What sort of "economy" does it have? Presumably you can work by telecommuting, which makes sense, but if when telecommuting gets that good, then tropical islands and mountain peaks will become even more popular and expensive than they are now.

Who cleans those windows? They'll be salt-crusted within a couple of days, or after the first storm.

Speaking of storms; WOW, can you say "Sail area"? Even turning into the wind (which it would do anyway, from the shape) that thing has enough sail are to push it backwards through the ocean.

Ann, I think you're worried needlessly about flight-deck noise; the wind whistling around those stanchions will drown out the engine noise. And the depicted planes are all pretty small; turbo-prop twin engines, by the look. They'd do better with helicopters or an Osprey variant.

Craig Howard said...

Water World. I like it.

The Godfather said...

Althouse asks what my basis is for thinking Meade would like to try out a luxury space station or Moon base.

None whatsoever. But it's a cool idea, and I think both Althouse and Meade are cool, so . . . .

I recognize that Althouse says she doesn't like travel, but one of the great things about the space station or Moon base is that you only need to travel once -- then you stay at home and watch the world pass by.

Revenant said...

These ideas have been kicked around for a while. Hopefully one of them will eventually become reality.

NotWhoIUsedtoBe said...

Great idea, until someone shows up with guns and takes everything. Real nation states are not very understanding about libertarian nonsense. Sovereignty is about force.
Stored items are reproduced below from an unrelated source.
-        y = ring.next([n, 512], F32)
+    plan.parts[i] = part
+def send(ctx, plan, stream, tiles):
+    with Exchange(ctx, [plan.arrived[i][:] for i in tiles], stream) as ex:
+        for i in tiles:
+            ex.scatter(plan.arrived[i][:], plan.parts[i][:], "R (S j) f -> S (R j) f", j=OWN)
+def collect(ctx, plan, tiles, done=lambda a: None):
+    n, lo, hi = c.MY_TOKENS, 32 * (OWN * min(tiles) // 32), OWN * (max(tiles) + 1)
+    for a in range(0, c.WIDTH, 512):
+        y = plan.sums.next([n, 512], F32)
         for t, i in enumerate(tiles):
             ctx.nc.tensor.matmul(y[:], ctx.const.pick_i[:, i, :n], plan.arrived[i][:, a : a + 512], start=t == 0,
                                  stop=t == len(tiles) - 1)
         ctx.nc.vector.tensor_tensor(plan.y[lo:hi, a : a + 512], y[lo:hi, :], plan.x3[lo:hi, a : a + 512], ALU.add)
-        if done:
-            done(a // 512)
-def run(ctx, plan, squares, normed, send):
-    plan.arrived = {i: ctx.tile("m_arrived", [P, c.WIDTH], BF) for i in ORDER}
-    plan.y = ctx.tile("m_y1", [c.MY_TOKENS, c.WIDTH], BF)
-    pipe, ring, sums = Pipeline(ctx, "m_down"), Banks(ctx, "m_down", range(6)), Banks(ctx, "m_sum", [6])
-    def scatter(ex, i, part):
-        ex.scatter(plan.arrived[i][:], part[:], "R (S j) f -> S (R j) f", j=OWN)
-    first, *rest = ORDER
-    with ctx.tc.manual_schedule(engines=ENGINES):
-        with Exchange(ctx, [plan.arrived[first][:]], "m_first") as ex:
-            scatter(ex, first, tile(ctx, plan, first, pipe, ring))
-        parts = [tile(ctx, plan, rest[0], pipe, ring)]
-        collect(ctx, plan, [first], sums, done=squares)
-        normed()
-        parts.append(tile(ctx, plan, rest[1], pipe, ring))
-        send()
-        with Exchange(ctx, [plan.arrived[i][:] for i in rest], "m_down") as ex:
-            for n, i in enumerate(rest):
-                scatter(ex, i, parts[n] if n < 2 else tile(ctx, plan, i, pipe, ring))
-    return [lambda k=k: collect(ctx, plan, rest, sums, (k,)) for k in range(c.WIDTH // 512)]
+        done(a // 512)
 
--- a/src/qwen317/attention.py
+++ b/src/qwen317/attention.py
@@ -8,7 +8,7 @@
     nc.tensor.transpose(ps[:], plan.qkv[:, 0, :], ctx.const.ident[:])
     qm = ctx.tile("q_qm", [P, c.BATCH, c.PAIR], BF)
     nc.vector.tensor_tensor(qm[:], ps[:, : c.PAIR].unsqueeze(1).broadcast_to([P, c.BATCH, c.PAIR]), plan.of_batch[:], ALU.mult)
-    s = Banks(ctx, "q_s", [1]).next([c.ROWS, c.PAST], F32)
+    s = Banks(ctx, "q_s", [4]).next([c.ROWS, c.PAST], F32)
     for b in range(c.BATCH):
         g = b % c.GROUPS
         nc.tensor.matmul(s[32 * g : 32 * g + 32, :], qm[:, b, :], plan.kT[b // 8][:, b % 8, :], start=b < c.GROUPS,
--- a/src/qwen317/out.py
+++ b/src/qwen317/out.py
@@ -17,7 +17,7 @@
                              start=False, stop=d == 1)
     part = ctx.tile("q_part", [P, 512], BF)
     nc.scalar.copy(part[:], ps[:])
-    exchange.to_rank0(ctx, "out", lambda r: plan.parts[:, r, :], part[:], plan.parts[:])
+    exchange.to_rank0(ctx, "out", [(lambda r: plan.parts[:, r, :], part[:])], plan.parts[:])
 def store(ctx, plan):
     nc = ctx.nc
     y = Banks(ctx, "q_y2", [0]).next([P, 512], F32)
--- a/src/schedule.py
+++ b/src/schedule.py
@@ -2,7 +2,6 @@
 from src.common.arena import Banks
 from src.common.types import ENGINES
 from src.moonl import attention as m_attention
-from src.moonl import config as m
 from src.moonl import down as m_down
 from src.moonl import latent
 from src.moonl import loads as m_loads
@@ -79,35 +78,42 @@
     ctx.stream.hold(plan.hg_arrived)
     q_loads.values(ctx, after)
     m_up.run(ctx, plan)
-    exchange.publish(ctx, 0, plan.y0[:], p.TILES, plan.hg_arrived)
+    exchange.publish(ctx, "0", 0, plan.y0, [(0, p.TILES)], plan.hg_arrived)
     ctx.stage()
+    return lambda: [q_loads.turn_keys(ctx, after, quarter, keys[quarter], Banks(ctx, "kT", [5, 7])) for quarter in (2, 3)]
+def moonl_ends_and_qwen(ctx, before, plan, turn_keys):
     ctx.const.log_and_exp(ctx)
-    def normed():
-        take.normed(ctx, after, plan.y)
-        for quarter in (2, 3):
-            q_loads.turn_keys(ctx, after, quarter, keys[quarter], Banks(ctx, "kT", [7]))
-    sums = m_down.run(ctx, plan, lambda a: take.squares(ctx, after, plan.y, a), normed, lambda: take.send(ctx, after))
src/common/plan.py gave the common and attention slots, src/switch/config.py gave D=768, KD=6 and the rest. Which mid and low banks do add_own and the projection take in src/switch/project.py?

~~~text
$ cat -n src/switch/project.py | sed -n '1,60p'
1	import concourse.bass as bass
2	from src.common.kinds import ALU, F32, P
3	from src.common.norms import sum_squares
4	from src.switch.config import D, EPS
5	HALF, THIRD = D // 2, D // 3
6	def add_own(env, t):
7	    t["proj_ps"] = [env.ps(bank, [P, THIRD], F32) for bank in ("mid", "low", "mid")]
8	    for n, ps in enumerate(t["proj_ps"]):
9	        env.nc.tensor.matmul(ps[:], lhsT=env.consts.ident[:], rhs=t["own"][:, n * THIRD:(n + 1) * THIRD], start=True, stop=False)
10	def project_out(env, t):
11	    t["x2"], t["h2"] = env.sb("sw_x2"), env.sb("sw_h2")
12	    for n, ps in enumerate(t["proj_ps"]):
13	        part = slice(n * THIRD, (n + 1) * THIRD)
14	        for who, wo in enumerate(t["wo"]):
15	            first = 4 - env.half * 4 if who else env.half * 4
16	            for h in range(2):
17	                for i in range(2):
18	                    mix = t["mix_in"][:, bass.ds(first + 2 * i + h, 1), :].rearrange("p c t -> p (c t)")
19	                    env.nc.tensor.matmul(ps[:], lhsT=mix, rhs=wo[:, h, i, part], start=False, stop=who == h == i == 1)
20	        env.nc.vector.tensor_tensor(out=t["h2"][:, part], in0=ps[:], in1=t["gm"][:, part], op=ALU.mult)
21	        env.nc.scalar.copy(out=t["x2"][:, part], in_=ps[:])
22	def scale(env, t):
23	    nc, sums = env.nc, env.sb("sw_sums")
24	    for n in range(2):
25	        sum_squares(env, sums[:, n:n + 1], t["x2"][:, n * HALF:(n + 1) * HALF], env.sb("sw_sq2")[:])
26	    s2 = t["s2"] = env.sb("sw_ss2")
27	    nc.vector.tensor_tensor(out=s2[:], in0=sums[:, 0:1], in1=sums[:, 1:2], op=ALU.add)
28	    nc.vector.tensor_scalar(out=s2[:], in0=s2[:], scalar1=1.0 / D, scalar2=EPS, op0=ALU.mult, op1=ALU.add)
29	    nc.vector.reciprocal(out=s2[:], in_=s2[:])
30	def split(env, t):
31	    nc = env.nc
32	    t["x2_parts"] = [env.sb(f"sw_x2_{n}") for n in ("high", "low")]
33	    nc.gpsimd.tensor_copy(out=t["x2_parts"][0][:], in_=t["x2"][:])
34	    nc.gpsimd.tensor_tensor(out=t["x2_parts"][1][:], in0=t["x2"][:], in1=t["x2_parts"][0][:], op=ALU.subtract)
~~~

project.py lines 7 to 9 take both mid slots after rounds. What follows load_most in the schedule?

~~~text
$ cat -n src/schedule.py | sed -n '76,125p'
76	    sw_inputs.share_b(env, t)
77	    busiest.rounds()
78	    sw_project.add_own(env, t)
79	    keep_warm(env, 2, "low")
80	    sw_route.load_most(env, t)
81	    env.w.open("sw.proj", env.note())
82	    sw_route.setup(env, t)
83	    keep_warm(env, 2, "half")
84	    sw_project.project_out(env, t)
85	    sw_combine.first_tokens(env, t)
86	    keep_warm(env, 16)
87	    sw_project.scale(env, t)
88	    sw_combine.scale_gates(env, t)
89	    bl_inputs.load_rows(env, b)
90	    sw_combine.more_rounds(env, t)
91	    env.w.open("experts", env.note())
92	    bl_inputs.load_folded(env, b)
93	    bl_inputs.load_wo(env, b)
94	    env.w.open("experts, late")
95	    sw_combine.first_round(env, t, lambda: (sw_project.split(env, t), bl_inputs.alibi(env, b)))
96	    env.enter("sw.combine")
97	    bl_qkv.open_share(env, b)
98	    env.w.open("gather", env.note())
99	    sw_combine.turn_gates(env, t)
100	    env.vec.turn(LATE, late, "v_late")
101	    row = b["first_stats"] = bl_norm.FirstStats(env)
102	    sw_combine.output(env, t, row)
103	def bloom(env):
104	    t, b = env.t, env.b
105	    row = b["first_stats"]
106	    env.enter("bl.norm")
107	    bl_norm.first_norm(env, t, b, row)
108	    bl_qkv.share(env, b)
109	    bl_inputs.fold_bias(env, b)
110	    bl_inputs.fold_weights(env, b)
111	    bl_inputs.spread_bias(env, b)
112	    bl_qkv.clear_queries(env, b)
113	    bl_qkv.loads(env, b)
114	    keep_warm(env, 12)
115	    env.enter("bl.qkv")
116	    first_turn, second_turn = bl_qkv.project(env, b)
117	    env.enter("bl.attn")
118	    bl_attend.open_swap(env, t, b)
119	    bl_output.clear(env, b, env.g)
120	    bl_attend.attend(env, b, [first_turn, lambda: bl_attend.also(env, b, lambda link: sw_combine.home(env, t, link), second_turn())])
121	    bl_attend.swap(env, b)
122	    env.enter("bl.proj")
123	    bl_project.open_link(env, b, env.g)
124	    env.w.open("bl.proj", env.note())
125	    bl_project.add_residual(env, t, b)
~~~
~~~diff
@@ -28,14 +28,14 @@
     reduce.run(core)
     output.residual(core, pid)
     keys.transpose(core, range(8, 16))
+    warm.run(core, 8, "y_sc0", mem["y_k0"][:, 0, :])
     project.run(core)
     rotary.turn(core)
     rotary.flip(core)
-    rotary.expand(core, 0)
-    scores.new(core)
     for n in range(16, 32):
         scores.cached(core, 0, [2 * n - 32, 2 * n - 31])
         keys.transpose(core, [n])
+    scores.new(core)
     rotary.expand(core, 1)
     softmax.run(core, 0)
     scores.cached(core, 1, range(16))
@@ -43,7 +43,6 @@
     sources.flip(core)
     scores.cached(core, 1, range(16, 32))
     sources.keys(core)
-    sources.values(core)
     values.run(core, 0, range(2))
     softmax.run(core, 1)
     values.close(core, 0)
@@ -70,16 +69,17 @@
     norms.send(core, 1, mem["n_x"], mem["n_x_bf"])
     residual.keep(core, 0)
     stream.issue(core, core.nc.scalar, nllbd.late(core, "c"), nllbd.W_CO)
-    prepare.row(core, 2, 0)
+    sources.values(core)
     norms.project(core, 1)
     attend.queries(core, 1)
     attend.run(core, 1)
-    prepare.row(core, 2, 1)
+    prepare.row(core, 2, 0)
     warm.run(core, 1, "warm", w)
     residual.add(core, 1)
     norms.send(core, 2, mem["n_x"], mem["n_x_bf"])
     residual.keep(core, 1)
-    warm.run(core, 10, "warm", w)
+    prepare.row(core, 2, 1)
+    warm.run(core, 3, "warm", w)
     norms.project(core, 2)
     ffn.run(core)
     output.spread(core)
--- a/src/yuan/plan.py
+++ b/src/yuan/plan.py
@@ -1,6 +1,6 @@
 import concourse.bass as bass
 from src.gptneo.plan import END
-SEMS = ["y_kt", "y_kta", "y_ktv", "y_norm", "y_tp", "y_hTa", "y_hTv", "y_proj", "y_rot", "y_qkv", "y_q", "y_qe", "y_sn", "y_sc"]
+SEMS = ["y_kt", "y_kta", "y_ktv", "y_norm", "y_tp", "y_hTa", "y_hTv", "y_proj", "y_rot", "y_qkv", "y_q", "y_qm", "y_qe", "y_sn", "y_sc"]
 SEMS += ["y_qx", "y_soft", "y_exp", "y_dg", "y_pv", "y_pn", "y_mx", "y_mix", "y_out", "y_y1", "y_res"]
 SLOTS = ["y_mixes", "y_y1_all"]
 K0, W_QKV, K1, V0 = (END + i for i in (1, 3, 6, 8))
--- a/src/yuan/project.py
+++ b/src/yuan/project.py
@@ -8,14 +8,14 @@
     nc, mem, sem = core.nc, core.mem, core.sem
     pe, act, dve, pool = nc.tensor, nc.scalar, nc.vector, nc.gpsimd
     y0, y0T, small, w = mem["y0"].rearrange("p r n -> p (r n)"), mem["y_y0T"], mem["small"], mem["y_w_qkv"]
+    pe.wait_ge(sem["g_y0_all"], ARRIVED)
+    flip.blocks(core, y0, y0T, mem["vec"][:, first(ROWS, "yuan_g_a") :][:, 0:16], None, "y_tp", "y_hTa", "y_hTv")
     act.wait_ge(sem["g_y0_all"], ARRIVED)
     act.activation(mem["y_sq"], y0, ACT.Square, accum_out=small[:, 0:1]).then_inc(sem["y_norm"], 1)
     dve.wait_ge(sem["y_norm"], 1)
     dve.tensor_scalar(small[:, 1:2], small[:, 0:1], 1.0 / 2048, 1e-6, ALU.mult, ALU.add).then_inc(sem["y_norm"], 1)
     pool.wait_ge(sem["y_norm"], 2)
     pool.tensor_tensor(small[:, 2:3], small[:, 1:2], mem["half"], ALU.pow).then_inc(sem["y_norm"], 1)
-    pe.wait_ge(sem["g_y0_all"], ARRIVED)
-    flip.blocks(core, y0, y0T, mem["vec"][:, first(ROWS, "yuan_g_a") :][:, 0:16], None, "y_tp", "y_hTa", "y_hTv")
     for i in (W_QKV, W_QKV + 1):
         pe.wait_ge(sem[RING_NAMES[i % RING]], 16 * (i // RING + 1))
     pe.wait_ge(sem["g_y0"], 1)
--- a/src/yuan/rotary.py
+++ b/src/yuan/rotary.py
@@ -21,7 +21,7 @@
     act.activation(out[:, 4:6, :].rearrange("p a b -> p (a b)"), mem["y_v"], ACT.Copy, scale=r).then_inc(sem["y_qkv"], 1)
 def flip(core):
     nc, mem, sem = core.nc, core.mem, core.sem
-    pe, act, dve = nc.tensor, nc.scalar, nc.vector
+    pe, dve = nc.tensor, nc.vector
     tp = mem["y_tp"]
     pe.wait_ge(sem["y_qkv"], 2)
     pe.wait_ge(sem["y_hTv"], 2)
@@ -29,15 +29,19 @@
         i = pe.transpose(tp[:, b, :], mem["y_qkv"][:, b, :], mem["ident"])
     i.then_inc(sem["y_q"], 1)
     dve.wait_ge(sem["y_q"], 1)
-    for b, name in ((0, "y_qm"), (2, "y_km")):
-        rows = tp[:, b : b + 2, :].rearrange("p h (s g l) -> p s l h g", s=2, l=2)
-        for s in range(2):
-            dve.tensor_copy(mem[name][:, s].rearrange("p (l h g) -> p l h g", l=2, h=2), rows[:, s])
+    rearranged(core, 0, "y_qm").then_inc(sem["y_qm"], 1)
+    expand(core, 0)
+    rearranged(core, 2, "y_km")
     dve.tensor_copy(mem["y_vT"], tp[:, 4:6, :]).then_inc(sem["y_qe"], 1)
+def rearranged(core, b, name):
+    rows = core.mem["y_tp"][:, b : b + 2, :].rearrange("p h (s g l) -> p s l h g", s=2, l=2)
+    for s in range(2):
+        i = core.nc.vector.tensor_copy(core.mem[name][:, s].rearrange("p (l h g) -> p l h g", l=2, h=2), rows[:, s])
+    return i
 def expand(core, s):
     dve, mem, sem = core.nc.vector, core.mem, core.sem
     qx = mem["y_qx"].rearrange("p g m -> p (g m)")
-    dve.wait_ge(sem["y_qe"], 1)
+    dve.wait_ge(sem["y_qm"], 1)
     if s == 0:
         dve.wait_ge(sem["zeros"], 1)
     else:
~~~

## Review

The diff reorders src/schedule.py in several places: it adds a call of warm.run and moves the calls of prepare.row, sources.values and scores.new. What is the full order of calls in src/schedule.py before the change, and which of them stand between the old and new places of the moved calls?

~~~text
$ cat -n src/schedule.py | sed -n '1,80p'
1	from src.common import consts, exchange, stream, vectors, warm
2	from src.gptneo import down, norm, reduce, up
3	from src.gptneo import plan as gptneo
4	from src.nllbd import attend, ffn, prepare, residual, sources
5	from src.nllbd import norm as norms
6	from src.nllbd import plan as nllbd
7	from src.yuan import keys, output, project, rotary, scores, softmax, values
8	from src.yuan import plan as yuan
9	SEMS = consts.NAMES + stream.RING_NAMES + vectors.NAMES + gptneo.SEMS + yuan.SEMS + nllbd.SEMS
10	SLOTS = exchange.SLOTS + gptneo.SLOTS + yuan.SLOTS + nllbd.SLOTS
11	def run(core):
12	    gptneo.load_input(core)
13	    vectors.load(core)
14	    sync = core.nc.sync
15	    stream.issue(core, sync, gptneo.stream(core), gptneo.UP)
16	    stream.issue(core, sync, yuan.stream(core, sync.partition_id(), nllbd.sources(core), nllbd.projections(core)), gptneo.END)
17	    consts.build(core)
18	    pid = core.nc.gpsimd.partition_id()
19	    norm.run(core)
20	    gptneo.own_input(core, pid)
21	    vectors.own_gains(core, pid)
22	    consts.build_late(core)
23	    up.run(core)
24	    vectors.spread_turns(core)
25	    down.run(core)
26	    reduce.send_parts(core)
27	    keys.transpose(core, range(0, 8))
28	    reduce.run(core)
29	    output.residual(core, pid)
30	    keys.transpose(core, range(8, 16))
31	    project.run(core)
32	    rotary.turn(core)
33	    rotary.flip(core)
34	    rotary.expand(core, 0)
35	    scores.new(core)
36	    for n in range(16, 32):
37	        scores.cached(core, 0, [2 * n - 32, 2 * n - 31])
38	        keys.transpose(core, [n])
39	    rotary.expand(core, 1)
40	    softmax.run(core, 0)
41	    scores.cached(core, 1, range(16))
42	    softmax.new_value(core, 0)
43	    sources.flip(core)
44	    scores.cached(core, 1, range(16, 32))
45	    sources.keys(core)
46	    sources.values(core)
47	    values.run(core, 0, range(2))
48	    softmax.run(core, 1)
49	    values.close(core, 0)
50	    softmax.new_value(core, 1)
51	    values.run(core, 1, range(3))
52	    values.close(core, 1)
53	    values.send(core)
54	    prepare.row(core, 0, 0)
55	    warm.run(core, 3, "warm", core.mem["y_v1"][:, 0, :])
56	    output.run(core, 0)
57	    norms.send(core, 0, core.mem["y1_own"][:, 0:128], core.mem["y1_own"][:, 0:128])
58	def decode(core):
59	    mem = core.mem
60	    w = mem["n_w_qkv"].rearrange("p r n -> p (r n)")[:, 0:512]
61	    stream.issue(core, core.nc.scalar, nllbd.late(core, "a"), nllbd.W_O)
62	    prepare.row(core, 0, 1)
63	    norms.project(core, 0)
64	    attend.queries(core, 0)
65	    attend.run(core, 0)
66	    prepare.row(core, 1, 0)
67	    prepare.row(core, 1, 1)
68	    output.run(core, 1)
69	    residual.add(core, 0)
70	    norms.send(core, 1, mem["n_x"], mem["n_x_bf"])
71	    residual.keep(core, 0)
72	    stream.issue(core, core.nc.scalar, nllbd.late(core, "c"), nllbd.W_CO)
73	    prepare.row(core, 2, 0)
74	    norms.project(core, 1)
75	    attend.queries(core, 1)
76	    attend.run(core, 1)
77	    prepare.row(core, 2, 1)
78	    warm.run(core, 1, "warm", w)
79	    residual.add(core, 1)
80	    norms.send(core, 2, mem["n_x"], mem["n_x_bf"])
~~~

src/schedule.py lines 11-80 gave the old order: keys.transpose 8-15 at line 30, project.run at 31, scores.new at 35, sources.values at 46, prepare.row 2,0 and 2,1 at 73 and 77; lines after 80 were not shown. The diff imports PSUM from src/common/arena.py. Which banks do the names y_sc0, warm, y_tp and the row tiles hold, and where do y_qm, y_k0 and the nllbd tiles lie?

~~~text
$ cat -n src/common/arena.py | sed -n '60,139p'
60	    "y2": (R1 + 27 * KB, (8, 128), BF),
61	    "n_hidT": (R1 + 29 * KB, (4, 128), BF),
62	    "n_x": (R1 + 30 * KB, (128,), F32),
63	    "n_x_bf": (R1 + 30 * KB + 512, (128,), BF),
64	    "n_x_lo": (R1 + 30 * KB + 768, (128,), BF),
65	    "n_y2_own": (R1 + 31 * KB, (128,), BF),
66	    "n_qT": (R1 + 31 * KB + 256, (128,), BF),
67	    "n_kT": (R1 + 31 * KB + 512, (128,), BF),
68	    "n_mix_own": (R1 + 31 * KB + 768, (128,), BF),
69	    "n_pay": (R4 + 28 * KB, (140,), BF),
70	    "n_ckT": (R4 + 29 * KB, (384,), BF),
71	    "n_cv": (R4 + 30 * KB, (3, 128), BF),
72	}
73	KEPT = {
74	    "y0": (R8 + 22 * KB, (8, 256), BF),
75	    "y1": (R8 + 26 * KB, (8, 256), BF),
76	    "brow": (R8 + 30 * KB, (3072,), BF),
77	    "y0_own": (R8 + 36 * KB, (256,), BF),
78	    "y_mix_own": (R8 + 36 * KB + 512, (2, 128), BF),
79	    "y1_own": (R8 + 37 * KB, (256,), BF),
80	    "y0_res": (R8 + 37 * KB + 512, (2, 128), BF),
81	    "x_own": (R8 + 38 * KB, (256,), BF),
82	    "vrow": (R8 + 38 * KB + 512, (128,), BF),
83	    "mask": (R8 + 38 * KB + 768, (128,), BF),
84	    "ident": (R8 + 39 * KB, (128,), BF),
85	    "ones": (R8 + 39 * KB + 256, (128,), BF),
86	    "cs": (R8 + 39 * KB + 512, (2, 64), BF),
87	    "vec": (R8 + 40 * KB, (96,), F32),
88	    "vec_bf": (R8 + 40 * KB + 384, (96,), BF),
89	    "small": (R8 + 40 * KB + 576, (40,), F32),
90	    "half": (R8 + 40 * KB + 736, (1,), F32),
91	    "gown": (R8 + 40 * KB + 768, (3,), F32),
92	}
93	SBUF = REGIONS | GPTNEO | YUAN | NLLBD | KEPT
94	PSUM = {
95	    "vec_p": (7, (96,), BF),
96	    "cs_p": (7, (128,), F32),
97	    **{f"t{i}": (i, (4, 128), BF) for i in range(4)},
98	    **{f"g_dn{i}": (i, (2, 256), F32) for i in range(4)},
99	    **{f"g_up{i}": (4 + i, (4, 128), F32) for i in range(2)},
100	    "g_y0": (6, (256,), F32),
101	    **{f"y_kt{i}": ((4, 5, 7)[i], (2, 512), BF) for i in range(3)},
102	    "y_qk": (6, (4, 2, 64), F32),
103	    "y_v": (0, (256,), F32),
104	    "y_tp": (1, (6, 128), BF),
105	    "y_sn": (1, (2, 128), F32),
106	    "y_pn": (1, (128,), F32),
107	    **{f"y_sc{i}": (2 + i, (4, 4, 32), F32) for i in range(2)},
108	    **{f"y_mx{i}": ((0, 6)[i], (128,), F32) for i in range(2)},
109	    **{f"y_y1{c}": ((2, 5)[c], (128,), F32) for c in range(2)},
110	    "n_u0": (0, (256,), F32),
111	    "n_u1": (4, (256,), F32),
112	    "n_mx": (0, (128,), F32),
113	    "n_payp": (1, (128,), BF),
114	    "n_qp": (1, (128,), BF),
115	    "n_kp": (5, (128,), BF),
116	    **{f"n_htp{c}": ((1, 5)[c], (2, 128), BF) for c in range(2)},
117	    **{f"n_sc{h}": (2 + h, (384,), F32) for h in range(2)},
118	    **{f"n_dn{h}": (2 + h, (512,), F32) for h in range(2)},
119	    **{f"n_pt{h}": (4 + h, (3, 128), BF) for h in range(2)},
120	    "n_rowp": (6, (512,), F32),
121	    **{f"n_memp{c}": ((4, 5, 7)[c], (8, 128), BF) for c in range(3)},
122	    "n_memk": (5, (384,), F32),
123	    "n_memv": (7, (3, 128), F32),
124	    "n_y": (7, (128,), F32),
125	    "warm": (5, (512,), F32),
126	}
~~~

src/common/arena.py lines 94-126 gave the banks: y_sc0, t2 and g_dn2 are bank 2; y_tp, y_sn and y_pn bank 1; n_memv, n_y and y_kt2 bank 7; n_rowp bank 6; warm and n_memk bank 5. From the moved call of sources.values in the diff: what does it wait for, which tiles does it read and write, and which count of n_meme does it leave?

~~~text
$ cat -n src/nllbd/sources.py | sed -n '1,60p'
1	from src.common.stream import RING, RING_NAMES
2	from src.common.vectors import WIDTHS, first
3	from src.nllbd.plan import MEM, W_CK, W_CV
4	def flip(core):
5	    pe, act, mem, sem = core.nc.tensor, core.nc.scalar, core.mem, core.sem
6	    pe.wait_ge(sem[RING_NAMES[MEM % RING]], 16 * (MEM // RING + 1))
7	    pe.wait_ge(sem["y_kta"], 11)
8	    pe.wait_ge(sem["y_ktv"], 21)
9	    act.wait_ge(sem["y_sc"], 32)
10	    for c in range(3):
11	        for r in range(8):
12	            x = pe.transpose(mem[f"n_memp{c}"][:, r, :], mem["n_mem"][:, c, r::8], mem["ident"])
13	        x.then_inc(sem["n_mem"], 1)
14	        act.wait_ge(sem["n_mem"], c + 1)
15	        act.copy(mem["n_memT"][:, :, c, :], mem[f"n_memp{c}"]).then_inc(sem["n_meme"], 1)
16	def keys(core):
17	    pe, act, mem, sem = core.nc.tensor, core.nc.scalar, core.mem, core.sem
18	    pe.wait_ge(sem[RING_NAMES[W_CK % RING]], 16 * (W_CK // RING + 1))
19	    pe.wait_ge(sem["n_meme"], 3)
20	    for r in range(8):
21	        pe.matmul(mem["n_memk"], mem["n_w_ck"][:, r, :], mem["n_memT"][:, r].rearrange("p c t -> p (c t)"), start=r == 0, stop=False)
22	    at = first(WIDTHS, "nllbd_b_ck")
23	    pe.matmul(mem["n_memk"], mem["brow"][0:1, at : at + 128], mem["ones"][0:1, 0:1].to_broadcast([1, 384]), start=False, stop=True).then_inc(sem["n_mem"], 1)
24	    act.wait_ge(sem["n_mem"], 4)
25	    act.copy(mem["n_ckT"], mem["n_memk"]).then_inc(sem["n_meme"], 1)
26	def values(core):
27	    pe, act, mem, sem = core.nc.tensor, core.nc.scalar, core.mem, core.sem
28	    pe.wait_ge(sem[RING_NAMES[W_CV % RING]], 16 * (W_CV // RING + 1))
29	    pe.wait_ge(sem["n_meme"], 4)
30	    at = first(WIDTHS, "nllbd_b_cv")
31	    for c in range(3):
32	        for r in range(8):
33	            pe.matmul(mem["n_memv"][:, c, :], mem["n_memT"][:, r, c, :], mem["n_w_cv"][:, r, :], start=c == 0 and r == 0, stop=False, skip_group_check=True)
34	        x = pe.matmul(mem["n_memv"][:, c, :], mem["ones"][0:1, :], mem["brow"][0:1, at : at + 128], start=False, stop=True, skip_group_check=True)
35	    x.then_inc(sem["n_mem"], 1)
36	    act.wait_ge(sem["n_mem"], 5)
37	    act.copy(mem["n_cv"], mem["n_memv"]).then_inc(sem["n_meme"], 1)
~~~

If you have a floating sovereign city that means you have to provide your own security. If you aren't sovereign, then there's no point in building a floating city in the first place. Just build it on land and pay taxes.

If you aren't under a national flag, no navy is going to bother saving you. Nor should they. You want independence? TANSTAAFL.

If you don't believe me, this has actually happened before.